For the first run, we present an irregular scrawl drawn over an interesting cluster of the UMAP embedding (see Fig.4b). This cluster is off to the top right of the ‘main’ cluster seen below it. This cluster is particularly interesting in that it only contains days 5, 6, and 8 (recall day 7 is not in the dataset) and each of those days present themselves in roughly vertical lines in roughly the correct order (days 4 and 5 are intermixing, but days 6 and 8 are quite distinct). The choice to use a ‘squiggle’ shape comes from the fact that since each day presents roughly vertically, the overall progression from day 4 to 5, and 5 to 6, etc is therefore horizontal. However, since this cluster is not very wide, a single horizontal line would not be representative of the entire cluster. Thus, the squiggle manages to create multiple horizontal lines on the cluster. After drawing this, we compute the FFT metric. Recall that there are nearly 25,000 genes and we rely on the FFT metric to return a list of the top 100 genes who present periodic behaviour along our manifold. The analysis of the genes marked significant by the FFT metric is of course limited to the amount of domain knowledge and time for exploration that one has available.
We now discuss a few notable genes flagged by the FFT metric. Ranked 1st was SERPIND1, which is known to have highly biased expression in the liver (Stelzer et al. 2016). Ranked 4th was CYP2D26 which the original authors identified as notable among the E15.5 and E17.5 hepatocytes (see Fig. 2 of Yang et al. 2017). This aligns well with the fact that the cluster being analysed here contained days 6 and 8 most prominently. Ranked 7th was FABP1 (fatty acid binding protein 1), which is known to have expression in the liver as it encodes the for fatty acid binding protein of the liver (Stelzer et al. 2016). Although this evaluation is inherently limited by our domain knowledge and exploration, the ability to flag such genes as significant (out of 25,000) is remarkable.

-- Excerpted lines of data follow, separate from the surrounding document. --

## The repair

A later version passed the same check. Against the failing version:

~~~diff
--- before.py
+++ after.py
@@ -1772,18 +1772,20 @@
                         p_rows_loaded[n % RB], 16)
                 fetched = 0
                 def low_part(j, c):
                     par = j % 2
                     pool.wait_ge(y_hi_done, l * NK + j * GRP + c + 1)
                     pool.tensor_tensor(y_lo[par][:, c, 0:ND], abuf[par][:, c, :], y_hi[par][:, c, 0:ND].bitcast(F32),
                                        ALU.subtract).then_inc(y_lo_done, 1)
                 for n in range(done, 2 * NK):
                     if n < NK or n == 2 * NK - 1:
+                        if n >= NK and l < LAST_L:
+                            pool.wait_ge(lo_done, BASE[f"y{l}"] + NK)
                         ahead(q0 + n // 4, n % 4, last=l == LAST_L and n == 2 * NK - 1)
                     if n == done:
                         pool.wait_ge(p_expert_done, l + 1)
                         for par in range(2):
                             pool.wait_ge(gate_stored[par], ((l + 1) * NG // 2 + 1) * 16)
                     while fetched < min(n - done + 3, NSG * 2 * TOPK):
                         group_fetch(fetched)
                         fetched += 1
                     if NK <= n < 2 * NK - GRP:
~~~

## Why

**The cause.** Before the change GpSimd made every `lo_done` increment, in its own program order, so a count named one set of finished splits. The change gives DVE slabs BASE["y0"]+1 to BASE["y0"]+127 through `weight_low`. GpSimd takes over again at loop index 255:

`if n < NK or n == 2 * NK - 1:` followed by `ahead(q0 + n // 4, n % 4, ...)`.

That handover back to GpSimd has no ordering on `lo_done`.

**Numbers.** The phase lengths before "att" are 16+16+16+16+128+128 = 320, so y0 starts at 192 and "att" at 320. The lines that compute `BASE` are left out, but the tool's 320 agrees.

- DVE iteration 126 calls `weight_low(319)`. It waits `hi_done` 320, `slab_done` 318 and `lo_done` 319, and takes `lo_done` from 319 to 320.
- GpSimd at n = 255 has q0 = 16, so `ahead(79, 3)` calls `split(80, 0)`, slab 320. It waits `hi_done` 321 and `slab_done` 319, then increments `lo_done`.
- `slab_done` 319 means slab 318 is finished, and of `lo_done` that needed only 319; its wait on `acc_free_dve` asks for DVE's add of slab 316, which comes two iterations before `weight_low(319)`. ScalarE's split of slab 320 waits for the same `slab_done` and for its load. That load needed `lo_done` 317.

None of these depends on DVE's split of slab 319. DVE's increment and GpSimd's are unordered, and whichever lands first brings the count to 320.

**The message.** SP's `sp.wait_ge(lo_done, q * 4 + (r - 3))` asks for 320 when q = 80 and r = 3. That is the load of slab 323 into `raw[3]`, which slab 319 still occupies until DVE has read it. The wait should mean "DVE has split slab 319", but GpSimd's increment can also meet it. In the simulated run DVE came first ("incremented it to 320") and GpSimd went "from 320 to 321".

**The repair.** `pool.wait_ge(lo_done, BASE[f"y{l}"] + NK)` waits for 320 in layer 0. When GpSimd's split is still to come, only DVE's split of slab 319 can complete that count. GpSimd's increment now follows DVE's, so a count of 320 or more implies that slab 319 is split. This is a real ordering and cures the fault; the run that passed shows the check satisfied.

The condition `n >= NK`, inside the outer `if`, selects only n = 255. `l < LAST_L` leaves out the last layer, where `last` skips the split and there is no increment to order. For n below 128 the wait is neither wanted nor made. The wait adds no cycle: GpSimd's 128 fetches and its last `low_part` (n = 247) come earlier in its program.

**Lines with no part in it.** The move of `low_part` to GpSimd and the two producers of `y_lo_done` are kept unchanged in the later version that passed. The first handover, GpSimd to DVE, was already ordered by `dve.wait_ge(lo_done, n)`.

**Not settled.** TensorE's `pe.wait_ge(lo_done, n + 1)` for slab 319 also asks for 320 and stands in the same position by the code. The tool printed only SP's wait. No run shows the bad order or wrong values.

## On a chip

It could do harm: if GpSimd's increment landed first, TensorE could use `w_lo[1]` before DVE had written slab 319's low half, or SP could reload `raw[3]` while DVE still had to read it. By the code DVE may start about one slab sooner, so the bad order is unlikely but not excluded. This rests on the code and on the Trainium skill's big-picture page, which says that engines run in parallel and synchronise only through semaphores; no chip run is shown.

Trajectory inference in hematopoiesis of mouse bone marrow cells
Data collected by Paul et al. (2015) was retrieved through the paul15() method of Wolf et al. (2018). The raw data contains 3,451 gene counts across 2,730 labelled bone marrow cells of mice. The clusters correspond to cell type. Numbers are prefixed to the cluster labels to distinguish between cells that may belong to the same cell type, but are at different levels of hematopoietic differentiation. In order to identify potential trajectories, we use PAGA (Wolf et al. 2019), one of the best overall trajectory inference methods in Saelens et al. (2019). From a k-nearest neighbours (kNN) graph of single cells and the associated clusters (partitions) of these cells, PAGA will compute a new graph representing the connectivities of the partitions. Obtaining the data, preprocessing, and running PAGA on this dataset were all accomplished through the Python package Scanpy, which contains methods for trajectory inference (Wolf et al. 2018). In particular, we use UMAP with the Euclidean distance metric to compute a single-cell connectivity graph with a neighbourhood size of 20. We use the existing clusters of Paul et al. (2015) as the partitions. We then run PAGA to obtain the graph of connectivities between partitions, as shown in Fig. 3.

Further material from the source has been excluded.